– Поменяйте публику.
Завадский ехидно:
– Посоветуйте как.
– Напишите на афише: «Спектакль только для тех, кто способен понять». Будет аншлаг, все решат, что признаваться в неспособности неприлично.
– Если Завадский умрет, я умру тоже.
– Почему, Фаина Георгиевна? Вы так его любите?
– Не от тоски, от избытка желчи. Мне не на кого будет ее изливать.
Я не помню случая, чтобы кому-нибудь удалось оказаться сверху Завадского.
Иногда Юрий Александрович ведет себя не как мужчина, а как склочница из коммунальной квартиры.
Завадский – вытянутый в длину лилипут.
Была у Завадского жена – Уланова. Слава богу, у нас не танцевала.
Кончаю мое существование на помойке, то есть в театре Завадского.
Театр – невыносимая пошлость во главе с Завадским.
Творческие поиски Завадского охарактеризовывались Раневской не иначе, как «капризы беременной кенгуру».
Раневская постоянно опаздывала на репетиции. Наконец, у Завадского лопнуло терпение и он попросил актеров не замечать актрису, когда она в очередной раз опоздает.

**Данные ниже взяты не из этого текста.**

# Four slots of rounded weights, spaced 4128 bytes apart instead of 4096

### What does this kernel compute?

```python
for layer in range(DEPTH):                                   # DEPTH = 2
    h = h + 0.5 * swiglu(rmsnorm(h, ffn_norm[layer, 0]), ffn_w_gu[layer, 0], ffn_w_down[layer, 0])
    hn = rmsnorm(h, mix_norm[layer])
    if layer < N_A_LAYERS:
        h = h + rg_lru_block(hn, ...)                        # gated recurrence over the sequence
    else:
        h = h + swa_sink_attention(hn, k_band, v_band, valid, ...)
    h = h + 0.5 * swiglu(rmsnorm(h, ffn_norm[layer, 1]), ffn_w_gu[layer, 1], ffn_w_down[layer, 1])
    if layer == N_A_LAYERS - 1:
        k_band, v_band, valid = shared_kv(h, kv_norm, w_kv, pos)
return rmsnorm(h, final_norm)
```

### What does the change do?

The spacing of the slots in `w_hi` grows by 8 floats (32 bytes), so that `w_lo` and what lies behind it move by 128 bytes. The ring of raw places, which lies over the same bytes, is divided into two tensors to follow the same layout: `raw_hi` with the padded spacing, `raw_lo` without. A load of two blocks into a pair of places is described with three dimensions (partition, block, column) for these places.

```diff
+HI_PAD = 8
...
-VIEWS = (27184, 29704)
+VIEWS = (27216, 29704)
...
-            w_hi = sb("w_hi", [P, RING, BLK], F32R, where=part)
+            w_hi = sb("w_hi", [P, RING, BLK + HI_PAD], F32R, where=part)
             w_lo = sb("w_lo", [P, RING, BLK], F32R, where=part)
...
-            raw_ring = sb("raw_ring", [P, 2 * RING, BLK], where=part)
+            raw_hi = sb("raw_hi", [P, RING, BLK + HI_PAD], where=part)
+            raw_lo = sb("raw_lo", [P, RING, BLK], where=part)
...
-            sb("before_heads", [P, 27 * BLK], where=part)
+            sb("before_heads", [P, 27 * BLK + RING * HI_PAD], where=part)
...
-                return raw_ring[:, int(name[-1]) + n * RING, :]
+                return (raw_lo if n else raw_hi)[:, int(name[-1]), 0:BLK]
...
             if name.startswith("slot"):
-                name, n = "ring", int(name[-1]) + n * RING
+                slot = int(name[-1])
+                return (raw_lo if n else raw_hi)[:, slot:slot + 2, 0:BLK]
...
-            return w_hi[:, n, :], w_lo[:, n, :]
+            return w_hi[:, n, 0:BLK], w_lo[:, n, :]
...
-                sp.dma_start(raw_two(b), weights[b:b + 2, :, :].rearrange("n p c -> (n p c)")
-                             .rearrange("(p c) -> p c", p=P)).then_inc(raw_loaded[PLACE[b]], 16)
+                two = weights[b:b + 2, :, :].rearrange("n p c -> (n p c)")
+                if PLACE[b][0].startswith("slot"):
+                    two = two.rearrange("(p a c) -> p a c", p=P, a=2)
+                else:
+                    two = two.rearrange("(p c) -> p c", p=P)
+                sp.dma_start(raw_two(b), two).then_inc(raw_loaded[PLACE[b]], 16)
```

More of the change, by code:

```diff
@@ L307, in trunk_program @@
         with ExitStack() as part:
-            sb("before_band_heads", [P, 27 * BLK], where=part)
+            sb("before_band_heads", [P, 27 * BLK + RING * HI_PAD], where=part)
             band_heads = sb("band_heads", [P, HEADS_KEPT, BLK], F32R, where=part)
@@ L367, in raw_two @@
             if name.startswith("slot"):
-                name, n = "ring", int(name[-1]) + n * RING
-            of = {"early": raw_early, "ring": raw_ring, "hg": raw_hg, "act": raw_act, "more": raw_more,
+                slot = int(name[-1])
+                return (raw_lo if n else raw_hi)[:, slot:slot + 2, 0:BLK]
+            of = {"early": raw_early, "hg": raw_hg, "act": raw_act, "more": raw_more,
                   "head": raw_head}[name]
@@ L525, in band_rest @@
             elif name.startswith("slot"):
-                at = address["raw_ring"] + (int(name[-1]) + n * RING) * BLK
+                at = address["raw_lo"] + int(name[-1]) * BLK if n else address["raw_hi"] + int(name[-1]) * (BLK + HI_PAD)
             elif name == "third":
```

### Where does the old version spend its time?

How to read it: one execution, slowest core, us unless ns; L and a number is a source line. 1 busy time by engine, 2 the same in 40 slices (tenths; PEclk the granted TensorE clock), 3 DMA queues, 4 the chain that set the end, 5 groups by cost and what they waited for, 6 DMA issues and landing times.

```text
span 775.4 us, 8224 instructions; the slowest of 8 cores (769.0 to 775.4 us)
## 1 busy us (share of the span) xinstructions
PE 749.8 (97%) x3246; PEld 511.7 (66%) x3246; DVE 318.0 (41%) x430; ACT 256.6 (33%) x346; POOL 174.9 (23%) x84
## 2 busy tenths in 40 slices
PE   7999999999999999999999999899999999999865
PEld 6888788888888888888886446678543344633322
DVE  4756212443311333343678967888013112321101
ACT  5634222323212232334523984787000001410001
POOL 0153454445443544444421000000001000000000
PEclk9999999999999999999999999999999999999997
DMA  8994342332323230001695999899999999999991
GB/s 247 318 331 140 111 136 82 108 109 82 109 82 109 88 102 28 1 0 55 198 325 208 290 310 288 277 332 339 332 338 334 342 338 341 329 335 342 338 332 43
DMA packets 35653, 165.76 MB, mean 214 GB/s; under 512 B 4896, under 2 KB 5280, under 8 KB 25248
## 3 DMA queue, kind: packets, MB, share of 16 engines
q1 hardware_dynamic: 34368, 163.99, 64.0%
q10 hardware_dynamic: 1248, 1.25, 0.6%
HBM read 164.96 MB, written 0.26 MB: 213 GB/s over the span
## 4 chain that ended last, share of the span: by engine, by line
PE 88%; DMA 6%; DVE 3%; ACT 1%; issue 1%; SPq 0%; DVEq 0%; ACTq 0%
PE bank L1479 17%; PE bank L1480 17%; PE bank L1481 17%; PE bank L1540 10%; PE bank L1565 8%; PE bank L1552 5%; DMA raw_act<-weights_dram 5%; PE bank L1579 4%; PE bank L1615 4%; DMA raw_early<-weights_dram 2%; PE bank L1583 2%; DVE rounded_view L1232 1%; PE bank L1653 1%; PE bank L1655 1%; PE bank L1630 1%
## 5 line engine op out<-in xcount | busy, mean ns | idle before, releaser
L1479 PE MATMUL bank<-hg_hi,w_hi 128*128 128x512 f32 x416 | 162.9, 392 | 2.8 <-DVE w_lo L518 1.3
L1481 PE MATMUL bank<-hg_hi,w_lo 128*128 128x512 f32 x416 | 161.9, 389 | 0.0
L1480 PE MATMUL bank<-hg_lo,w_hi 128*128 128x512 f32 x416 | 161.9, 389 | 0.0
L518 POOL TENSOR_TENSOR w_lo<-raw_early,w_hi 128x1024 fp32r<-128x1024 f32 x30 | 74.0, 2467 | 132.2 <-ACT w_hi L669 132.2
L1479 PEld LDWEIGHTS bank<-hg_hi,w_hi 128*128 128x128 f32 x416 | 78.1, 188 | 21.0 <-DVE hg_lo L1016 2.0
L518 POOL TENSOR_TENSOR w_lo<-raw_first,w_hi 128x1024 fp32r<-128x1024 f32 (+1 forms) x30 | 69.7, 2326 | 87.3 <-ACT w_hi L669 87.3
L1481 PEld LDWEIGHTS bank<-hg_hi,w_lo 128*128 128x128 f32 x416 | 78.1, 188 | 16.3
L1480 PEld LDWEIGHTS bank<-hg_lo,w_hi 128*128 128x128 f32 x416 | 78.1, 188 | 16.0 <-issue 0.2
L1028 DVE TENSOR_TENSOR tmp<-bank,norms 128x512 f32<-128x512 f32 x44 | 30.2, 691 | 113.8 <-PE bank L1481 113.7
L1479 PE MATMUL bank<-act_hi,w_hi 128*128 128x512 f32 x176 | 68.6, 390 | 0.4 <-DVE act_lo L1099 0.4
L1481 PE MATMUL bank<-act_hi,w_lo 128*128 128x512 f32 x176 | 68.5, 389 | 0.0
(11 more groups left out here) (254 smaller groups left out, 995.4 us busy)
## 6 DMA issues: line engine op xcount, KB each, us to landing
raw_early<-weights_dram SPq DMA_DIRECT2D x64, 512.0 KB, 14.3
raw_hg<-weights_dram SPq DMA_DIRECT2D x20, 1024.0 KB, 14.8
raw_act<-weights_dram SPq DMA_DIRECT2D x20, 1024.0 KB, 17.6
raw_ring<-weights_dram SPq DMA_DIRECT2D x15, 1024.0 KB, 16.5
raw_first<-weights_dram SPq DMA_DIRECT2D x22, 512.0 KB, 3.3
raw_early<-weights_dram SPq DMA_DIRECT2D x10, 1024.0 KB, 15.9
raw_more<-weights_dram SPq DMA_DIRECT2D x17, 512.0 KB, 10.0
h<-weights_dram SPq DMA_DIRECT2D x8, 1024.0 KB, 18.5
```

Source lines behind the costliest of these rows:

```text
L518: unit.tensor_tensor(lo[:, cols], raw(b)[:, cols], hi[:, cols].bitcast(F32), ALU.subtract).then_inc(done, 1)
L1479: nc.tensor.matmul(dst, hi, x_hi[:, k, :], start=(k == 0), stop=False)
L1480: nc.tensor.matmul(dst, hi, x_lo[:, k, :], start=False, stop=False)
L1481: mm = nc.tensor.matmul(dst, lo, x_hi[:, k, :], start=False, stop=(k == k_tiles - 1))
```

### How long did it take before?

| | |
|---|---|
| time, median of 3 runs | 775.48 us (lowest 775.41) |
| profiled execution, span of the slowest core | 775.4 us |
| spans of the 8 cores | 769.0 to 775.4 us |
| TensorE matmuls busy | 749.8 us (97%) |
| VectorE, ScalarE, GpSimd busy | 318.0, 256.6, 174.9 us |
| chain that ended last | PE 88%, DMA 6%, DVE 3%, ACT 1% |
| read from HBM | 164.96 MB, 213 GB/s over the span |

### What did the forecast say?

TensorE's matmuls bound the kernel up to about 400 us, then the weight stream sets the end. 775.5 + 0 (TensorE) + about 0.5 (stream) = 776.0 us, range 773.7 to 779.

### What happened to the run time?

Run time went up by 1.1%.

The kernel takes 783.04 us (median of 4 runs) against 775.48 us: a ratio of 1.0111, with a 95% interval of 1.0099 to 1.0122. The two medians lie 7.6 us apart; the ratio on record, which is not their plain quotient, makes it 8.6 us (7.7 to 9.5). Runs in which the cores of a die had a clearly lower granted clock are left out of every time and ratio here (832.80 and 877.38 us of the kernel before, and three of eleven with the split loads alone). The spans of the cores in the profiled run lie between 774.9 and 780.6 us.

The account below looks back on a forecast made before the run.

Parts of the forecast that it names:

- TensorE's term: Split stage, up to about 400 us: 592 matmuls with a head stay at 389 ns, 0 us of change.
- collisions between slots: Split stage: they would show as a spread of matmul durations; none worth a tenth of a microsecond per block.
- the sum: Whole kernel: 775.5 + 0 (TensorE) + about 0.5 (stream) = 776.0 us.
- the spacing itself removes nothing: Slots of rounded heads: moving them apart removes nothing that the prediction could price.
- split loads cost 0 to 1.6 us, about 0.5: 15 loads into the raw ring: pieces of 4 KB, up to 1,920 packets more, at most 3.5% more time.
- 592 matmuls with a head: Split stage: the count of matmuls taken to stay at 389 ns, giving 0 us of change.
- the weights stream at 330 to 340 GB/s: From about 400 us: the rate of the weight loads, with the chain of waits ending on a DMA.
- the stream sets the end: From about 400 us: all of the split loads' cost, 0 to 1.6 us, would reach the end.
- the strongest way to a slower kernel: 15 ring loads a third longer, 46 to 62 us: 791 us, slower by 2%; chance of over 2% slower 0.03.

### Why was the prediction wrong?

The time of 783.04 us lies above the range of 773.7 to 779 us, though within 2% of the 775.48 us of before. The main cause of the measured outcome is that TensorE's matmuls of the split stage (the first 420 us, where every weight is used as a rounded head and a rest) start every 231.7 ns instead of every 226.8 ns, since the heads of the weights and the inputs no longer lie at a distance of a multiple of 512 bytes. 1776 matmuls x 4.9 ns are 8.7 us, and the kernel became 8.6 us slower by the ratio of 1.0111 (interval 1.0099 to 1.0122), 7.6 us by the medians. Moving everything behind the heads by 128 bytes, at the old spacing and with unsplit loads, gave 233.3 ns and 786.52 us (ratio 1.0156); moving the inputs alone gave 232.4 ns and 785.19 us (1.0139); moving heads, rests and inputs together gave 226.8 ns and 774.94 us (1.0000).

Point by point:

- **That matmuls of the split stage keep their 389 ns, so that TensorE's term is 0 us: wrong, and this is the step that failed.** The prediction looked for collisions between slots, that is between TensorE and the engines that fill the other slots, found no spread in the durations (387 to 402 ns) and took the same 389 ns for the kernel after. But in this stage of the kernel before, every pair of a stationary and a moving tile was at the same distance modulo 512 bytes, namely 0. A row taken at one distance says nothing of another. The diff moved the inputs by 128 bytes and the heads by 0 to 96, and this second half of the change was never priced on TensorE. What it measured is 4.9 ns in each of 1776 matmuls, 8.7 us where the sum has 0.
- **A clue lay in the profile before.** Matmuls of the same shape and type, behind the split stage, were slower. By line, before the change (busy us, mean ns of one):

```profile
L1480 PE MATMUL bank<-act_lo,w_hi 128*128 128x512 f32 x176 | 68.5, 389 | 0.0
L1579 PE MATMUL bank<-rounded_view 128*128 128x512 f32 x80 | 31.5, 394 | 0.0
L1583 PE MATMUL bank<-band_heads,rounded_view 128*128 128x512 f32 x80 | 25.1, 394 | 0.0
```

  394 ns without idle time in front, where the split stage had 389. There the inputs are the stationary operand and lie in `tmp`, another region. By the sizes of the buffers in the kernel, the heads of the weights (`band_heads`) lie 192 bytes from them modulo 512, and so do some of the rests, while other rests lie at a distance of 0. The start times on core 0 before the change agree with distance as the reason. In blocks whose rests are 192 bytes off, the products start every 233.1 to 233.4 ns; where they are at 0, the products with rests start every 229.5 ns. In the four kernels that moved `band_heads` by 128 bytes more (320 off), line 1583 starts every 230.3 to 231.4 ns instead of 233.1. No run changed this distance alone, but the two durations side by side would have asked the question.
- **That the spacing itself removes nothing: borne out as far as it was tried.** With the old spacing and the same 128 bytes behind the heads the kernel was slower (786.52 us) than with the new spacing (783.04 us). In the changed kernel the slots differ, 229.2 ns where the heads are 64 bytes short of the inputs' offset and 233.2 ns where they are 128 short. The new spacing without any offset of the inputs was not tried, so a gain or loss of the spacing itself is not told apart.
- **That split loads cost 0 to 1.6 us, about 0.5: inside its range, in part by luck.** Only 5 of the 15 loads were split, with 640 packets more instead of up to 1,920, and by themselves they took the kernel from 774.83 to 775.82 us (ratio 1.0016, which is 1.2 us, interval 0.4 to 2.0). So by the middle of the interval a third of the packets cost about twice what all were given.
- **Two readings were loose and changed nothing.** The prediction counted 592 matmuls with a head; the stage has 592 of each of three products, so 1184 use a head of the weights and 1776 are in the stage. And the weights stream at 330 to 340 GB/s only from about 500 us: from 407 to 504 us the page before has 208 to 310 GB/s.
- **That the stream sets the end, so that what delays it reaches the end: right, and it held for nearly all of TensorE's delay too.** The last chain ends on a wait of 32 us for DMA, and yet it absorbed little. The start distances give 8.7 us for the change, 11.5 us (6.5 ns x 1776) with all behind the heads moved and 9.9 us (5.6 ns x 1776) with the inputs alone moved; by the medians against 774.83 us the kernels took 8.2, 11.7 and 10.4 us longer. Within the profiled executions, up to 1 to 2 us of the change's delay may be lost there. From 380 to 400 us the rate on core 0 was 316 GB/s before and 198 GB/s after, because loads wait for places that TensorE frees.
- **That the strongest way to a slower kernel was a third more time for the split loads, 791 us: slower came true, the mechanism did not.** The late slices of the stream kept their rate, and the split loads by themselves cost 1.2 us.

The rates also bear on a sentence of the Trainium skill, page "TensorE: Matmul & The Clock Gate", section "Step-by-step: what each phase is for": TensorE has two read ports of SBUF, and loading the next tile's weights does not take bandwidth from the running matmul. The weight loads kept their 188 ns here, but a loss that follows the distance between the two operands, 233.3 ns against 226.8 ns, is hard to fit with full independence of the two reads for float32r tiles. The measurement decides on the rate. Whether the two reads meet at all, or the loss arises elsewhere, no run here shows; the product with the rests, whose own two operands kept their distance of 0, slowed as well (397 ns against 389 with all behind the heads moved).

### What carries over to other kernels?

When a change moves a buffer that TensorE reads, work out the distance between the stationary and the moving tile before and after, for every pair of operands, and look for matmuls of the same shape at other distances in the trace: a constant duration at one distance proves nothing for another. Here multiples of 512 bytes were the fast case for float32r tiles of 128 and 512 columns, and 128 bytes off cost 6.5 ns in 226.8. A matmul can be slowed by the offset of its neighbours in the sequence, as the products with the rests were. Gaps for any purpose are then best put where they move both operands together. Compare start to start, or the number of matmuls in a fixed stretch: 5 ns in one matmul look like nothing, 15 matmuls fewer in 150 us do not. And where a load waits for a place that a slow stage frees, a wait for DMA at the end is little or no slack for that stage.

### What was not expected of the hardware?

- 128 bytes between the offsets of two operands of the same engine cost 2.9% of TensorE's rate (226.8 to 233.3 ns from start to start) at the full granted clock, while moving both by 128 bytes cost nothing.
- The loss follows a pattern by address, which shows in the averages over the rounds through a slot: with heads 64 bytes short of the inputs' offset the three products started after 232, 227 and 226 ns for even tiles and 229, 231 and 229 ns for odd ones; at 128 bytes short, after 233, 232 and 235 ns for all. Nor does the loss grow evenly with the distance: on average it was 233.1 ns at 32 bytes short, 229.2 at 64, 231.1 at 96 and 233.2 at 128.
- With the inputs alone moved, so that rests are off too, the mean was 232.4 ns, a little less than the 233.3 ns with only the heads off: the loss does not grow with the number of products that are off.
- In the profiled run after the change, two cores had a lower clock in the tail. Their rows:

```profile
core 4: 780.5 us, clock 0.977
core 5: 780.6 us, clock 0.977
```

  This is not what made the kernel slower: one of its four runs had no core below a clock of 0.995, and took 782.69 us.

Вбежав в репетиционный зал, Раневская поприветствовала коллег:
– Здравствуйте.
Молчание.
– Здравствуйте, – повторила Фаина Георгиевна громче, но ответа не услышала.
– Здравствуйте.
Ноль внимания.
– Ах нет никого?! Тогда пойду поссу.
Наблюдая за происходящим на сцене Юрий Александрович не выдержал и заорал:
– Фаина Георгиевна! Вы своими находками «сожрали» весь мой замысел!
– То-то у меня чувство, как будто я говна наелась, – достаточно громко пробурчала Раневская.
– Вон из театра! – крикнул мэтр.
Подойдя к авансцене, Фаина Георгиевна ответила:
– Вон из искусства!!
Юрий Александрович Завадский любил не только читать лекции, но и организовывать мастер-классы по актерскому мастерству, точнее по своему видению театра. Фаина Георгиевна не любила эти мероприятия, считая их пустой тратой времени. В который раз заметив, что Раневская не пытается скрыть зевоту, режиссер начал укорять актрису:
– Фаина Георгиевна, как же так? Я говорю, а вы зеваете!
– Не смущайтесь, – заявила Раневская. – Я всегда зеваю, когда мне очень интересно.
Завадский:
– Фаина Георгиевна, почему вы меня не слушаете?
Раневская:
– Чтобы не появилось желание возражать.
Завадский:
– Наша позиция твердая! Раневская:
– Но гибкая.
Услышав о Завадском, что тот страшно злопамятный и никогда никому ничего не прощает, Фаина Раневская возразила:
– Неправда! Себя он прощает всегда.
Как-то Юрий Александрович Завадский, который только что к своему юбилею получил звание Героя Социалистического Труда, опаздывал на репетицию. Ждали долго. Наконец, не выдержав, Раневская спросила с раздражением:
– Ну и где же наша Гертруда?
Есть перпетум мобиле, а Юрий Александрович – перпетум кобеле.
Он умрет от расширения фантазии.
Делая скорбную мину, Раневская замечала: «В семье не без режиссера».
…С упоением била бы морды всем халтурщикам, а терплю. Терплю невежество, терплю вранье, терплю убогое существование полунищенки, терплю и буду терпеть до конца дней. Терплю даже Завадского.
– Ох, вы знаете, у Завадского такое горе! – Какое горе? – Он умер.
Во время репетиции Юрий Александрович Завадский обиделся на актеров из-за какой-то ерунды, не сдержался, накричал, выбежал из репетиционного зала, хлопнув дверью и бросив:
– Пойду повешусь!
Все были подавлены. В тишине раздался спокойный голос Раневской:
– Юрий Александрович сейчас вернется. В это время он всегда ходит в туалет.
Завадскому дают награды не по способностям, а по потребностям. У него нет только звания «Мать – героиня».